Possible points of blow-up in chemotaxis systems with spatially heterogeneous logistic source

TL;DR

This paper investigates the conditions under which solutions to chemotaxis systems with spatially varying logistic sources blow up, showing that blow-up can only occur where the logistic damping coefficient is zero.

Contribution

It proves that finite-time blow-up in chemotaxis systems with spatially heterogeneous logistic terms can only occur at points where the damping coefficient vanishes, extending understanding of blow-up localization.

Findings

Blow-up occurs only where the logistic damping coefficient is zero.

Solutions remain bounded in neighborhoods where the damping coefficient is positive.

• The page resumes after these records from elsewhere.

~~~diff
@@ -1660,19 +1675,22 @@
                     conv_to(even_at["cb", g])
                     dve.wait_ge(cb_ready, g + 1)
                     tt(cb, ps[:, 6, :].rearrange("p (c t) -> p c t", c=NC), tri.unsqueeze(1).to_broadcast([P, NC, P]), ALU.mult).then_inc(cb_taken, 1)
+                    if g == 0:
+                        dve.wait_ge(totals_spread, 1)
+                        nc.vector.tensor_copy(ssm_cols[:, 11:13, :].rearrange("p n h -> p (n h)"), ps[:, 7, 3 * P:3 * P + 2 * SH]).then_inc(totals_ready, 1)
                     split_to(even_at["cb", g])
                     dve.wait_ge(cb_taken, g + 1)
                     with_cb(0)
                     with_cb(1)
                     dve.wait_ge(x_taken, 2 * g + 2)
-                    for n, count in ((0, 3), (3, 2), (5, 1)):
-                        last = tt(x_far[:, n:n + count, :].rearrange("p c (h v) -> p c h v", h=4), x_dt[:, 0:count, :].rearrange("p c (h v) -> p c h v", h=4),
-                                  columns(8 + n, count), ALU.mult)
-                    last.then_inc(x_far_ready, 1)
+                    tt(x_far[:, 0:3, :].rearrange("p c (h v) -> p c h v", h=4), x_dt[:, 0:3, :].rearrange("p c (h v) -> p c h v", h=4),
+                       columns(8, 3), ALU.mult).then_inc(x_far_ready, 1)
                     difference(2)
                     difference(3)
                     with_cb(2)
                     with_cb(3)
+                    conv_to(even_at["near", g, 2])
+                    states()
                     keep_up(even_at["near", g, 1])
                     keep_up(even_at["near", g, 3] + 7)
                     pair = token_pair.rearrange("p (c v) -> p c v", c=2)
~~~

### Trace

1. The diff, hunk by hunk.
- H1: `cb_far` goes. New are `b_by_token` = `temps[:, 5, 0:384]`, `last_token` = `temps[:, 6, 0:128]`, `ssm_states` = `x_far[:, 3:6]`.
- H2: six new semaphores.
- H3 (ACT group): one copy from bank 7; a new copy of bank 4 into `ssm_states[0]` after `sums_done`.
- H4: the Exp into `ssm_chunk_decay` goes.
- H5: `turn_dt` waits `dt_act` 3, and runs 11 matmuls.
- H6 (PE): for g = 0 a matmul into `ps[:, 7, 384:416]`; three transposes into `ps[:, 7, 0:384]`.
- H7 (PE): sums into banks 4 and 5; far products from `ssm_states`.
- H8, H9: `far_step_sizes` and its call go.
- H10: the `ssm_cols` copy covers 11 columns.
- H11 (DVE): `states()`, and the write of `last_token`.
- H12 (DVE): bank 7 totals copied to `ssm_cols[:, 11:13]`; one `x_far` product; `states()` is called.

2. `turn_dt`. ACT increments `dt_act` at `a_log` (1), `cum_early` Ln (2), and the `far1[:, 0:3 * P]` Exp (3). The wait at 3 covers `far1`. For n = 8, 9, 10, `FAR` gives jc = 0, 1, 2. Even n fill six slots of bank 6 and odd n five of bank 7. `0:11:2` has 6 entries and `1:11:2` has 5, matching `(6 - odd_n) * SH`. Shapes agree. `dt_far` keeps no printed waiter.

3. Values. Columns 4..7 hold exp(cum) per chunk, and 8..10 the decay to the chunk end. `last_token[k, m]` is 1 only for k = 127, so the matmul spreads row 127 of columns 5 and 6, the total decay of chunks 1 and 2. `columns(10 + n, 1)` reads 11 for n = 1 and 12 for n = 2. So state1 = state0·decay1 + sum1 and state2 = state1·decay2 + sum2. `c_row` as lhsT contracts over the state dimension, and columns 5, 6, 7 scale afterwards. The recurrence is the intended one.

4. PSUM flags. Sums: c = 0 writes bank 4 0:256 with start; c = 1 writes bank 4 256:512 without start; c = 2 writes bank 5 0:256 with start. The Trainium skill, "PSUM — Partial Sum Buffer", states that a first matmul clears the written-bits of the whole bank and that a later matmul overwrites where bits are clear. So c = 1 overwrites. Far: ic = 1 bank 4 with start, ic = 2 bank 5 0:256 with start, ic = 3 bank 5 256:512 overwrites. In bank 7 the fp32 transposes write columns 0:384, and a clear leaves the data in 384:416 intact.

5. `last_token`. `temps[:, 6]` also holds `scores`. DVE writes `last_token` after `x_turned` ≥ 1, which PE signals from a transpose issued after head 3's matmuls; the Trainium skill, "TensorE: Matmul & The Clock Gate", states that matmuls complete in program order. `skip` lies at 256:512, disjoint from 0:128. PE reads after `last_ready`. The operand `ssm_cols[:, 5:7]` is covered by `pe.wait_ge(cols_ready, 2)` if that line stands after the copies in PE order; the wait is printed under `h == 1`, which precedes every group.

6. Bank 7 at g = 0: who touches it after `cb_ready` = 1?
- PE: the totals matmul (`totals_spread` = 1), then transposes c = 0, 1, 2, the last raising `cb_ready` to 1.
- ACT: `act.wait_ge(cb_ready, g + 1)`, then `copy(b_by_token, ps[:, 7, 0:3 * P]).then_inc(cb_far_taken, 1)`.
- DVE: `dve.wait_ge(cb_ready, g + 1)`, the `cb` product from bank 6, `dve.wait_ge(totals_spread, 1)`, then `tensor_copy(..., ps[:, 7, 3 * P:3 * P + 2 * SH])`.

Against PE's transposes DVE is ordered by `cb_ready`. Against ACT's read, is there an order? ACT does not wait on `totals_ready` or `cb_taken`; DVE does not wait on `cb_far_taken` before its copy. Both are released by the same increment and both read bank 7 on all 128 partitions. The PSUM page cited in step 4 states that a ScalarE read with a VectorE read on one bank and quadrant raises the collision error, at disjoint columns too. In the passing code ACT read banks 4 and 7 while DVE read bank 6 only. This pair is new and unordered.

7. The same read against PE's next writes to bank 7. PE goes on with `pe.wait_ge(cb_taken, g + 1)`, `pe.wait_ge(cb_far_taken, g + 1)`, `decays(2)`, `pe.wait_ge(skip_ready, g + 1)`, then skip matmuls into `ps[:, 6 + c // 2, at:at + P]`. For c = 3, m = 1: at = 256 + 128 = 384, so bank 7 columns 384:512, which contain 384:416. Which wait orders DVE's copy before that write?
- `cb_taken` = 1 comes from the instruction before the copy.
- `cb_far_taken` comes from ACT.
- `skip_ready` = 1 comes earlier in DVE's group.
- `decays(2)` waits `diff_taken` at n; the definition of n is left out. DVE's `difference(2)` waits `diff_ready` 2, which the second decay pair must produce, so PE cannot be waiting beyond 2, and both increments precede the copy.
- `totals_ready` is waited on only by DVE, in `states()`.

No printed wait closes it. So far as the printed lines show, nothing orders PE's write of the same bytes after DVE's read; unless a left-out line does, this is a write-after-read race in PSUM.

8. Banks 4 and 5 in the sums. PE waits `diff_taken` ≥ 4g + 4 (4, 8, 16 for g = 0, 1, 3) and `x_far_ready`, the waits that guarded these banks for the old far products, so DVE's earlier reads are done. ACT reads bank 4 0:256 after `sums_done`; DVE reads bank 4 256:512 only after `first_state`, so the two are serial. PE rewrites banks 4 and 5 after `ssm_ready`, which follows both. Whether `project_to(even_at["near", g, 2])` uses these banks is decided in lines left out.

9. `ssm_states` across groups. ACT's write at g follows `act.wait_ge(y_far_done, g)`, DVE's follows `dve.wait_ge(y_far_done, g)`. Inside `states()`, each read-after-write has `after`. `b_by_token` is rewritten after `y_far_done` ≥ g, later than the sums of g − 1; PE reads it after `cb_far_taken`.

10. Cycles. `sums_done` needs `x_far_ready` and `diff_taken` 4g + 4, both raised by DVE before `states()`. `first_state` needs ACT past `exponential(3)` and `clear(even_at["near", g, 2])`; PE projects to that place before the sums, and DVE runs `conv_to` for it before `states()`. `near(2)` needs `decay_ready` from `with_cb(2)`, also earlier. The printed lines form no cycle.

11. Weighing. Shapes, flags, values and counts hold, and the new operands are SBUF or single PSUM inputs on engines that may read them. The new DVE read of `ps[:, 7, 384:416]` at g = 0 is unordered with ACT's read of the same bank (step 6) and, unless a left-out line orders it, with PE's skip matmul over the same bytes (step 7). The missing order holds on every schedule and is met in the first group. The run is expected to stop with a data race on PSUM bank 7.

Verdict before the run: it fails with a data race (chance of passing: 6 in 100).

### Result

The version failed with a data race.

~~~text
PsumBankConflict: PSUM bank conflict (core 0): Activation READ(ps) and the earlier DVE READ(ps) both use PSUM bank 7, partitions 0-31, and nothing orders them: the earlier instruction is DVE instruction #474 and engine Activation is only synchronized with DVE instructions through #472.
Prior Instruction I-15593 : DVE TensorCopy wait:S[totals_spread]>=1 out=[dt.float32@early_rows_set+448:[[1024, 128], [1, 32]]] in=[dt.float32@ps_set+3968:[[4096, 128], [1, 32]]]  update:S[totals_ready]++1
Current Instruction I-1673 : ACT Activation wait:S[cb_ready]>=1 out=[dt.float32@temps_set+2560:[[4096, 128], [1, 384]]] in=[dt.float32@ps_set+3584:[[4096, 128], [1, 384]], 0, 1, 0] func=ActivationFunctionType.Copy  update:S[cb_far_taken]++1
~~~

The blow-up set is contained within the zero set of the damping coefficient.

Abstract

We discuss the influence of possible spatial inhomogeneities in the coefficients of logistic source terms in parabolic-elliptic chemotaxis-growth systems of the form \begin{align*} u_t &= \Delta u - \nabla\cdot(u\nabla v) + \kappa(x)u-\mu(x)u^2, 0 &= \Delta v - v + u \end{align*} in smoothly bounded domains $\Omega\subset\mathbb{R}^2$. Assuming that the coefficient functions satisfy $\kappa,\mu\in C^0(\overline{\Omega})$ with $\mu\geq0$ we prove that finite-time blow-up of the classical solution can only occur in points where $\mu$ is zero, i.e.\ that the blow-up set $\mathcal{B}$ is contained in \begin{align*} \big\{x\in\overline{\Omega}\mid\mu(x)=0\big\}. \end{align*} Moreover, we show that whenever $\mu(x_0)>0$ for some $x_0\in\overline{\Omega}$, then one can find an open neighbourhood $U$ of $x_0$ in $\overline{\Omega}$ such that $u$ remains bounded in $U$ throughout evolution.